The only thing I see wrong with some (inexperienced) programmers about whitespace is that they can be afraid to use it, which is not true in this case.
I did however notice that you did not use more than one consecutive blank line in your sample code, which, in certain cases, you should use.
Here is how I would refactor that method. Things can surely still be improved and I did not yet refactor the PiggyBack class (I just moved it to an upper level).
By using the Composed Method pattern, the code becomes easier to read when it's divided into methods that each do one thing and work on a single level of abstraction. Also less comments are needed. Comments that answer to the question "what" are code smells (i.e. the code should be refactored to be more readable). Useful comments answer to the question "why", and even then it would be better to improve the code so that the reason will be obvious (sometimes that can be done by having a test that will fail without the inobvious code).
public CommandThread[] buildCommandsForExecution() {
CommandLine cLine = buildCommandLine();
CommandThread command = buildCommandThread(cLine);
initPiggyBack(command);
return new CommandThread[]{command};
}
private CommandLine buildCommandLine() {
CommandLine cLine = new CommandLine(getValue(OptionConstants.EXECUTABLE));
// "--test" must be first, and bucket and file location must be last,
// because [TODO: enter the reason]
cLine.addOption(getOption(OptionConstants.TEST));
for (Option regularOption : getRegularOptions()) {
cLine.addOption(regularOption);
}
cLine.addOption(getOption(OptionConstants.BUCKET));
cLine.addOption(getOption(OptionConstants.FILE_LOCATION));
return cLine;
}
private List<Option> getRegularOptions() {
List<Option> options = getAllOptions();
options.removeAll(getNonRegularOptions());
return options;
}
private List<Option> getAllOptions() {
List<Option> options = new ArrayList<Option>();
for (OptionBox optionBox : optionBoxes.values()) {
options.add(optionBox.getOption());
}
return options;
}
private List<Option> getNonRegularOptions() {
OptionConstants[] nonRegular = {
OptionConstants.BUCKET,
OptionConstants.FILE_LOCATION,
OptionConstants.TEST,
OptionConstants.EXECUTABLE,
OptionConstants.MOUNT_LOCATION
};
List<Option> options = new ArrayList<Option>();
for (OptionConstants c : nonRegular) {
options.add(getOption(c));
}
return options;
}
private CommandThread buildCommandThread(CommandLine cLine) {
GUIInteractiveCommand command = new GUIInteractiveCommand(cLine, console);
command.addComponentsToEnable(enableOnConnect);
command.addComponentsToDisable(disableOnConnect);
if (isMountLocationSet()) {
command.addComponentToEnable(mountButton);
}
return command;
}
private boolean isMountLocationSet() {
String mountLocation = getValue(OptionConstants.MOUNT_LOCATION);
return !mountLocation.equals("");
}
private void initPiggyBack(CommandThread command) {
PiggyBack piggyBack = new PiggyBack();
piggyBack.setConsole(console);
command.setNextLink(piggyBack);
}
For C#, I say "if" is just a word, while "if(" is code - a space after "if", "for", "try" etc. doesn't help readability at all, so I think it's better without the space.

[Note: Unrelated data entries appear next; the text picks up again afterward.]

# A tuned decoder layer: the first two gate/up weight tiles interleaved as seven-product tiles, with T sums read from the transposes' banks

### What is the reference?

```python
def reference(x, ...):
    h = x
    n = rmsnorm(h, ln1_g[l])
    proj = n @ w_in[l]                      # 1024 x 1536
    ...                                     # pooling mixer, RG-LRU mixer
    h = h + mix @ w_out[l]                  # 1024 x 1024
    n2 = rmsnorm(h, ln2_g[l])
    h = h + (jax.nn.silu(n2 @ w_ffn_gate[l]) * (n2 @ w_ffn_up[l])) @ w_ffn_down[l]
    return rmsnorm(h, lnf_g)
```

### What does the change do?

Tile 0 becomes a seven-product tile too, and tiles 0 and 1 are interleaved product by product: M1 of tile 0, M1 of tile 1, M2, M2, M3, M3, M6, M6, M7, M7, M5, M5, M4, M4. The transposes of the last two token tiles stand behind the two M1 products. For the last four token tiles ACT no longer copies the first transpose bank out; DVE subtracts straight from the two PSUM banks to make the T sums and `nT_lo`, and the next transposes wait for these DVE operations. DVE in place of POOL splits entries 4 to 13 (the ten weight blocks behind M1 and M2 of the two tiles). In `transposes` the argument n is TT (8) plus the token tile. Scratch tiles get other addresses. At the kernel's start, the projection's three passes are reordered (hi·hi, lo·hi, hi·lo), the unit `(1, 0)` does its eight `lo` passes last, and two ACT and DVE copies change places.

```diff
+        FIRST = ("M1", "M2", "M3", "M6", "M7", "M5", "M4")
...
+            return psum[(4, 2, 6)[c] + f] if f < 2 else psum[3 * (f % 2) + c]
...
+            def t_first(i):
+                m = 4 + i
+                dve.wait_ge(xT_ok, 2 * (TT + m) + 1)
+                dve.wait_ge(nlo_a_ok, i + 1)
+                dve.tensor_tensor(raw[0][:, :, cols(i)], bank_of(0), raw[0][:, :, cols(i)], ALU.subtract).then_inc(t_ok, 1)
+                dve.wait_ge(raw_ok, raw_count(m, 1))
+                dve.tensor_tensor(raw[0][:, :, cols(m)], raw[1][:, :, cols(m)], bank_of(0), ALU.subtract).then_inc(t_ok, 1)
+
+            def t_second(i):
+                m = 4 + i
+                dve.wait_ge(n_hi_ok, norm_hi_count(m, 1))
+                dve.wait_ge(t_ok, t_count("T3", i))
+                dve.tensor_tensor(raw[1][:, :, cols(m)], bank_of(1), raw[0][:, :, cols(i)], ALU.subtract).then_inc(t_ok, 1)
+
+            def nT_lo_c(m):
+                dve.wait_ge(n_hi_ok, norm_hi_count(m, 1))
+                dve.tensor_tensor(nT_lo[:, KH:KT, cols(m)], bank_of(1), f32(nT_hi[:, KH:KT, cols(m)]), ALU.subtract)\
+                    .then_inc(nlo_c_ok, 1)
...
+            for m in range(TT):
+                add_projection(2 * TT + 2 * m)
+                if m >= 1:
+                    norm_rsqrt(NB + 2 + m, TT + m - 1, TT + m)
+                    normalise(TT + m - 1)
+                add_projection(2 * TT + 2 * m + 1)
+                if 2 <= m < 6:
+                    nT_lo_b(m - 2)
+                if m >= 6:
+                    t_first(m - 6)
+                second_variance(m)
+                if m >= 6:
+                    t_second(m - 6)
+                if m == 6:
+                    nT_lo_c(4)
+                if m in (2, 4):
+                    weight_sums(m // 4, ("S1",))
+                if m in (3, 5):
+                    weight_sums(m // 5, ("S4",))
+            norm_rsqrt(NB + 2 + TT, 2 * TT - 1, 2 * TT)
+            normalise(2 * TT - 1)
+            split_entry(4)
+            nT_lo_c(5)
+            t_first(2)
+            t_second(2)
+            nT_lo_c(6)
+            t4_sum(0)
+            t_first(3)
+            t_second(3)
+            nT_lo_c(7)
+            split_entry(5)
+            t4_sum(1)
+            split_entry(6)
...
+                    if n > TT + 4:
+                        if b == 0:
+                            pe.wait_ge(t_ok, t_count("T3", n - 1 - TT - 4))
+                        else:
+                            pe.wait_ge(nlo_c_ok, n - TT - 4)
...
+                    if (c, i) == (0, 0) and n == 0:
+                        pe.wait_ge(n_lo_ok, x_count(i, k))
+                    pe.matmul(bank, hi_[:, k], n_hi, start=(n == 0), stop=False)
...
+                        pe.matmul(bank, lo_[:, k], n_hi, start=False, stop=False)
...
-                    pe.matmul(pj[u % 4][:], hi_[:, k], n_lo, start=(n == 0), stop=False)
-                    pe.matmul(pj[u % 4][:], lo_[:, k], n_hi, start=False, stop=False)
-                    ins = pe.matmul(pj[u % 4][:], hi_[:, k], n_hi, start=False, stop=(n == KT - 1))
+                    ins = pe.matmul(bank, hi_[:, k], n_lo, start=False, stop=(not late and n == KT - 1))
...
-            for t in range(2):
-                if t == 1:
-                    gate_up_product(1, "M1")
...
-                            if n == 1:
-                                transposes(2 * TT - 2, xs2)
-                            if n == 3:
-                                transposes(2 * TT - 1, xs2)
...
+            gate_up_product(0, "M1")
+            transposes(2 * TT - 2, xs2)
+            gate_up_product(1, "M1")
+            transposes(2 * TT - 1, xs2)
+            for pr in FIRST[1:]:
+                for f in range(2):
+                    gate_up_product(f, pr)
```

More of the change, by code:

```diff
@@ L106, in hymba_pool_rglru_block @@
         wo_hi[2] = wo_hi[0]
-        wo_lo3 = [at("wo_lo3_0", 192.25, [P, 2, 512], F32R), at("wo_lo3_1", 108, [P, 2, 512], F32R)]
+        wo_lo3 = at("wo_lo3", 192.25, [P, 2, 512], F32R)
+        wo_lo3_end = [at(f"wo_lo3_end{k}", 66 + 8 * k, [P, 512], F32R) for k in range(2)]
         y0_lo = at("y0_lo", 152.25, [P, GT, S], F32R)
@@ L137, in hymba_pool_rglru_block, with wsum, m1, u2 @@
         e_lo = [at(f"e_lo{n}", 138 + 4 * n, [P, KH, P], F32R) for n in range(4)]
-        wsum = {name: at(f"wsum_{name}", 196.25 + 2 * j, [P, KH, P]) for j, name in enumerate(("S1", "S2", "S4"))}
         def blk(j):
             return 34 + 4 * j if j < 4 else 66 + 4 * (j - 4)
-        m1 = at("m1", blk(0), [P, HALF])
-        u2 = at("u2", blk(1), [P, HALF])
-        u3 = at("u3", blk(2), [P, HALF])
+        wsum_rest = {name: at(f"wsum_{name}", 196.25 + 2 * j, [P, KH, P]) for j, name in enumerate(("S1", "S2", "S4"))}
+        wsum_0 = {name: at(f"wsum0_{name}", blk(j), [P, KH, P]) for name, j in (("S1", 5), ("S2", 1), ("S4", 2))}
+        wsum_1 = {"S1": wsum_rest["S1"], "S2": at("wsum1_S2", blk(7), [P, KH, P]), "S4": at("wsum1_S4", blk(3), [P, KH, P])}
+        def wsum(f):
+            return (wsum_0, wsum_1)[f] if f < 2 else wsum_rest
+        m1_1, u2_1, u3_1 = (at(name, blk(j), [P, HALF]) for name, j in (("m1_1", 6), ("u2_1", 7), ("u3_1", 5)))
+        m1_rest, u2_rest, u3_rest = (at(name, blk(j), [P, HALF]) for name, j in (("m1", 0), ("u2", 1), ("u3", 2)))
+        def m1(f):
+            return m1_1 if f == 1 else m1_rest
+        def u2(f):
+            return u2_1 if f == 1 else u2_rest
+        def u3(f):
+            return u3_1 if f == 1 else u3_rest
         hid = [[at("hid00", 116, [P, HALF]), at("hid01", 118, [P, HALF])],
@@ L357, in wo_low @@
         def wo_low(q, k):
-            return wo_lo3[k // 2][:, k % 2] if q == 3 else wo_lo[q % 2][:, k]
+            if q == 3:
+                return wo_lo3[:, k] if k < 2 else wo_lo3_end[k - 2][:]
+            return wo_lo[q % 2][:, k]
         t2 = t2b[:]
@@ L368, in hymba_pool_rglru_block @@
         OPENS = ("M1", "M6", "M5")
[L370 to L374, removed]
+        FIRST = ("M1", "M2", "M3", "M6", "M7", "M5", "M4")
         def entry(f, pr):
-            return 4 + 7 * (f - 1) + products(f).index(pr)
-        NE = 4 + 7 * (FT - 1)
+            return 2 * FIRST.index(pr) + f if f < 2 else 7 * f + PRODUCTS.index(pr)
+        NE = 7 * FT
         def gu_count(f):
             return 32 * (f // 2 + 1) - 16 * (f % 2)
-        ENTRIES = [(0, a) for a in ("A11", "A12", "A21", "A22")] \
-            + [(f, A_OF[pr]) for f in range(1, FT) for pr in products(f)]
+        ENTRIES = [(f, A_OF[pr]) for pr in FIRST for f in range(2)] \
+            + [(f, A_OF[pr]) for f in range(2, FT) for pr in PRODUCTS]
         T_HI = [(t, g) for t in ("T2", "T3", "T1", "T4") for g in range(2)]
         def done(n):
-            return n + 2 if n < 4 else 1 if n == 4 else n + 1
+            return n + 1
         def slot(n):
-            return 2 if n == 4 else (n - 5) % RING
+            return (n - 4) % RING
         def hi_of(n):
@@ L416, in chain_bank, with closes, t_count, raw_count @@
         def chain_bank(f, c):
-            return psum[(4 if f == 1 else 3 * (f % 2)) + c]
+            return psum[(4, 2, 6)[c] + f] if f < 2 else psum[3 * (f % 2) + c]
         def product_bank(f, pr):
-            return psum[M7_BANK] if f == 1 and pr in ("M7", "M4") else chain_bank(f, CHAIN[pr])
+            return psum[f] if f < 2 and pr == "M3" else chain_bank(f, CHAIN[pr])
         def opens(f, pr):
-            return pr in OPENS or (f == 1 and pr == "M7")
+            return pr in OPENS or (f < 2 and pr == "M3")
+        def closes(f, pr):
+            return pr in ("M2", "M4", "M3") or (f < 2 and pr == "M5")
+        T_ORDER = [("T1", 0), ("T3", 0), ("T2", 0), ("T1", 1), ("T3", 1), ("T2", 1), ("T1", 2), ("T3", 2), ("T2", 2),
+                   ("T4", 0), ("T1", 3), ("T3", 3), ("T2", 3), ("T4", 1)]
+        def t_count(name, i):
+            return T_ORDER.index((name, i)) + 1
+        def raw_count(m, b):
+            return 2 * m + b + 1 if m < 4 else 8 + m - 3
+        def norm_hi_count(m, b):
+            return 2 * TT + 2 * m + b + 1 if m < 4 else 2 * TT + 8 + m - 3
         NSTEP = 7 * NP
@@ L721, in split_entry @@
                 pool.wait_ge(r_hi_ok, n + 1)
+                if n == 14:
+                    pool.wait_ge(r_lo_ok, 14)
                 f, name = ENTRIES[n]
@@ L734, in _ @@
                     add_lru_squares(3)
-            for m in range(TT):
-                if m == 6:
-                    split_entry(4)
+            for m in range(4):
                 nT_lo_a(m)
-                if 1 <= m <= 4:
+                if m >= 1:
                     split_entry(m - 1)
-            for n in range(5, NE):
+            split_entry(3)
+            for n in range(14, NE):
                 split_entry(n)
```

Also: Visual Studio> Tools> Options> Text Editor> All Languages> Tabs> KEEP TABS!
If you're a software developer who insists upon using spaces where tabs belong, I'll insist that you're a slob - but whatever - in the end, it's all compiled. On the other hand, if you're a web developer with a bunch of consecutive spaces and other excess whitespace all over your HTML/CSS/JavaScript, then you're either clueless about client-side code, or you just don't give a crap. Client-side code is not compiled (and not compressed with IIS default settings) - pointless whitespace in client-side script is like adding pointless Thread.Sleep() calls in server-side code.
I like to maximize the amount of code that can be seen in a window, so I only use a single blank line between functions, and rarely within. Hopefully your functions are not too long. Looking at your example, I don't like a blank line for an open brace, but I'll have one for a close. Indentation and colorization should suffice to show the structure.